Pour sa part,  le président du Conseil scientifique et technique de l’AAE, Dr. Pape Samba Diop, a salué l’engagement de la femme djiboutienne dans le secteur de l’eau, avant de remercier le peuple et le président de la république de Djibouti pour l’accueil et l’hospitalité qui ont été réservés depuis leur arrivée.

«Les 80ièmes assises de l’AAE nous permettront, de revisiter les modes de calcul de nos performances en vue de réaliser de bons benchmarking», a-t-il à l’endroit de l’assistance réunie hier au Kempinski. .
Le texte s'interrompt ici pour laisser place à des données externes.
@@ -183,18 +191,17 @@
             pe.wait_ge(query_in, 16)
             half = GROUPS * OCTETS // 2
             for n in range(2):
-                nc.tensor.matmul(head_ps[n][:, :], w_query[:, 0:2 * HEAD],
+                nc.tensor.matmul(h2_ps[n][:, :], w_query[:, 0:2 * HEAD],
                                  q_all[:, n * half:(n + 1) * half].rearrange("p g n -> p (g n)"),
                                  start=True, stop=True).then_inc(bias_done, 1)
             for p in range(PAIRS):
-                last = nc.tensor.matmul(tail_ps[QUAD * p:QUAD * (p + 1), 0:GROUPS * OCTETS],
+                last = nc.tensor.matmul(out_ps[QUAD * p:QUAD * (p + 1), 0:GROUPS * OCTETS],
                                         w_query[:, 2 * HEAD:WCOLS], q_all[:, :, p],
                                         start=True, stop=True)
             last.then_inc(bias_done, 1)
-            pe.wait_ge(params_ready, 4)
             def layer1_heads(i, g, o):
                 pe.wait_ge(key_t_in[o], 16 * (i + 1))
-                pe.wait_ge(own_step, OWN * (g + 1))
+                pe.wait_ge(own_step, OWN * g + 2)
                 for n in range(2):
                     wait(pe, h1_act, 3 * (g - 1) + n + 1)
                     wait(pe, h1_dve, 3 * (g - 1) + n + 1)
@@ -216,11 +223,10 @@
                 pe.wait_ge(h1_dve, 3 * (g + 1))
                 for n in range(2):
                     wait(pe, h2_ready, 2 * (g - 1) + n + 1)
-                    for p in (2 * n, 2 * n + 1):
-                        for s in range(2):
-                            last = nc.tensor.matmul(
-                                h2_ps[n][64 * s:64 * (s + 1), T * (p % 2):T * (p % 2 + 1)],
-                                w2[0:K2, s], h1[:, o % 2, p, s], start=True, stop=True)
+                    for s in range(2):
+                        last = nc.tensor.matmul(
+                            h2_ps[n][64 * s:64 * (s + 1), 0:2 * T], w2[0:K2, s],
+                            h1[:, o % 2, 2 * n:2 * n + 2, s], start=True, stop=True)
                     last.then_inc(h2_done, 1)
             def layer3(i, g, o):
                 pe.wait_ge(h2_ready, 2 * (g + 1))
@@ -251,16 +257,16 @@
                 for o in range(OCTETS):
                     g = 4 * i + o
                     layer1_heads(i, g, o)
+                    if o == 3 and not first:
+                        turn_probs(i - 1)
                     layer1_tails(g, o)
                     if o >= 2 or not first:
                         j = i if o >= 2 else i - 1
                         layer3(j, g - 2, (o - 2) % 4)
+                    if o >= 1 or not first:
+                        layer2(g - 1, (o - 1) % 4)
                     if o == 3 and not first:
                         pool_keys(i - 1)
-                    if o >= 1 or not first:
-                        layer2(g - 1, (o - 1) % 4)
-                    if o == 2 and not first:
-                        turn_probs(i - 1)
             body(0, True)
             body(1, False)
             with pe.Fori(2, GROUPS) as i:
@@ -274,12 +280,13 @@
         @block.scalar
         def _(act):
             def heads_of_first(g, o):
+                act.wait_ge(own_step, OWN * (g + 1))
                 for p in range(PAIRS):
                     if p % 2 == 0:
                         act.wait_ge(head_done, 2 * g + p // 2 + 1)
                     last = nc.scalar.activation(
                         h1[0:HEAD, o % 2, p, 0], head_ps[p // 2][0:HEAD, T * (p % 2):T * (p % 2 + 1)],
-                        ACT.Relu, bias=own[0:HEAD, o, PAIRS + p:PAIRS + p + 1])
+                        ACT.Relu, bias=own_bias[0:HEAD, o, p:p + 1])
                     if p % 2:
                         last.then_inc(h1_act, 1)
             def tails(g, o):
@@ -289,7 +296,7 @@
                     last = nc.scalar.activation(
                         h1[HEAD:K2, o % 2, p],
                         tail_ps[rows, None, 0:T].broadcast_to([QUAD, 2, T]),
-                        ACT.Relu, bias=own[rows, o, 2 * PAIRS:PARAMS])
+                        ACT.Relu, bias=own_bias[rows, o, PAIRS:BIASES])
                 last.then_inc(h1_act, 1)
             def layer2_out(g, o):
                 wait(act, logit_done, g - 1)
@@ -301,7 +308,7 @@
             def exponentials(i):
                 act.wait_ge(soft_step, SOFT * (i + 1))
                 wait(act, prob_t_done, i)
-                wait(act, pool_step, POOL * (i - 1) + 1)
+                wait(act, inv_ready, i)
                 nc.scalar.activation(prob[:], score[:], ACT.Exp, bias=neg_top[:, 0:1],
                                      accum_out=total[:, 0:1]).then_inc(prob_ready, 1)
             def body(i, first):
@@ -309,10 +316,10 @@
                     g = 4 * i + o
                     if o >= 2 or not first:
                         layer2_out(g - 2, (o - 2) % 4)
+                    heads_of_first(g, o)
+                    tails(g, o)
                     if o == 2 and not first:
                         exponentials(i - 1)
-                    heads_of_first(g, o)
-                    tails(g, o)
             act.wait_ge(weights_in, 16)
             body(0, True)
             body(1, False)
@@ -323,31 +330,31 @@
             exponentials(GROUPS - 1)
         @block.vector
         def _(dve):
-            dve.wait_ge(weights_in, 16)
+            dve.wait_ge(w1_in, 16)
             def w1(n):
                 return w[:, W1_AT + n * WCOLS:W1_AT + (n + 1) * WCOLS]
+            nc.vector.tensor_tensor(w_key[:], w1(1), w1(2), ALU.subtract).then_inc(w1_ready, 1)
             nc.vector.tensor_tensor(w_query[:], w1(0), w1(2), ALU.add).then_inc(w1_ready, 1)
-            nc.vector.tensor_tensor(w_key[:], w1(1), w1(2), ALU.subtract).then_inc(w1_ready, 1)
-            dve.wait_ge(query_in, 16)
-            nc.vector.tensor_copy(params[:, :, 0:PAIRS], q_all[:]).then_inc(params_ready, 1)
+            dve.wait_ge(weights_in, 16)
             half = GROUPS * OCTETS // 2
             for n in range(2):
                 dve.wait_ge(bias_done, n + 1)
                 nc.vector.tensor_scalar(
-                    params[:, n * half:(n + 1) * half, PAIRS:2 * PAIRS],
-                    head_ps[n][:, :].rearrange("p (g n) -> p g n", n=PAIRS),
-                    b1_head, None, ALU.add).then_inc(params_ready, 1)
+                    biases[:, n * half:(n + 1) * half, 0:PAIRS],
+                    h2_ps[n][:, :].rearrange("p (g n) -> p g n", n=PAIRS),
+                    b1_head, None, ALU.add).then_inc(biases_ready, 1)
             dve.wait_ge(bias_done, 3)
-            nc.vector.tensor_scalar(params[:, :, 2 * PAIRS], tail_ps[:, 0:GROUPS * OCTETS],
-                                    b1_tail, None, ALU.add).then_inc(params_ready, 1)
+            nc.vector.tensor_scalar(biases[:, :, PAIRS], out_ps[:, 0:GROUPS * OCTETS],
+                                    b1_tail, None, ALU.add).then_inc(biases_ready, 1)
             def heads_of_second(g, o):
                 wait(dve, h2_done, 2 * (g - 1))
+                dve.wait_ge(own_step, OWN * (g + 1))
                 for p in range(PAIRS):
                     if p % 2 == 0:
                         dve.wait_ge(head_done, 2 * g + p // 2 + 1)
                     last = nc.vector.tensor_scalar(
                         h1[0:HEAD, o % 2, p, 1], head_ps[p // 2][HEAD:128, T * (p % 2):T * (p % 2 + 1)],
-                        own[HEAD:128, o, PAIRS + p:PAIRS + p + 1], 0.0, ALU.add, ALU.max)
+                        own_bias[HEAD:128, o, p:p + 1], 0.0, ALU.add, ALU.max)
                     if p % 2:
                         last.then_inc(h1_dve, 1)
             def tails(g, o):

Pour clôturer cette série d’interventions, le ministre de l’Agriculture, de l’Eau, de la Pêche, de l’Elevage et des Ressources Halieutiques, a  mis en exergue l’importance du partage et du dialogue.  «L’arbre à palabres est de tradition en Afrique. Le partage d’information et le partage d’expérience constituent la clé de voûte de la réussite», a-t-il pfrecisé.   M. Mohamed Ahmed Awaleh a indiqué  que la mission de l’AAE est de remédier au  problème d’alimentation en eau potable qu’engendrera l’augmentation de la population du continent africain qui selon lui doublera d’ici 2050. «L’Afrique va doubler sa population, on sera au alentour de 2 milliards d’habitants et le paradoxe, ces populations vont s’entasser dans les villes et les transformer en mégalopoles», a-t-il martelé avec insistance.

Avant de déclarer cette conférence ouverte, il a fait part à la délégation de l’AAE des innovations technologiques réalisées à Djibouti pour résoudre le problème d’assainissement qui existait dans le quartier de Hayabley de la commune de Balbala de la capitale. «L’innovation peut aussi sortir de l’Afrique», a-t-il  conclu en substance.

Le ministre Mohamed Ahmed Awaleh a par la suite inauguré une exposition et a visité des stands sur lesquels des industriels et des entreprises des secteurs de l’eau et l’assainissement ont étalé leurs savoir faire.

La cérémonie d’ouverture a été suivie d’un panel de haut niveau sur le thème «Innovations technologiques au service de l’amélioration des performances et des rendements des opérateurs d’eau et d’assainissement en Afrique» Les communications et échanges ont permis aux participants de comprendre les innovations technologiques liées à l’équité dans l’approvisionnement en eau potable et de régler les problèmes d’assainissement, ainsi que les moyens techniques et managériaux mis en œuvre dans certains cas pour assurer la continuité et la durabilité du service.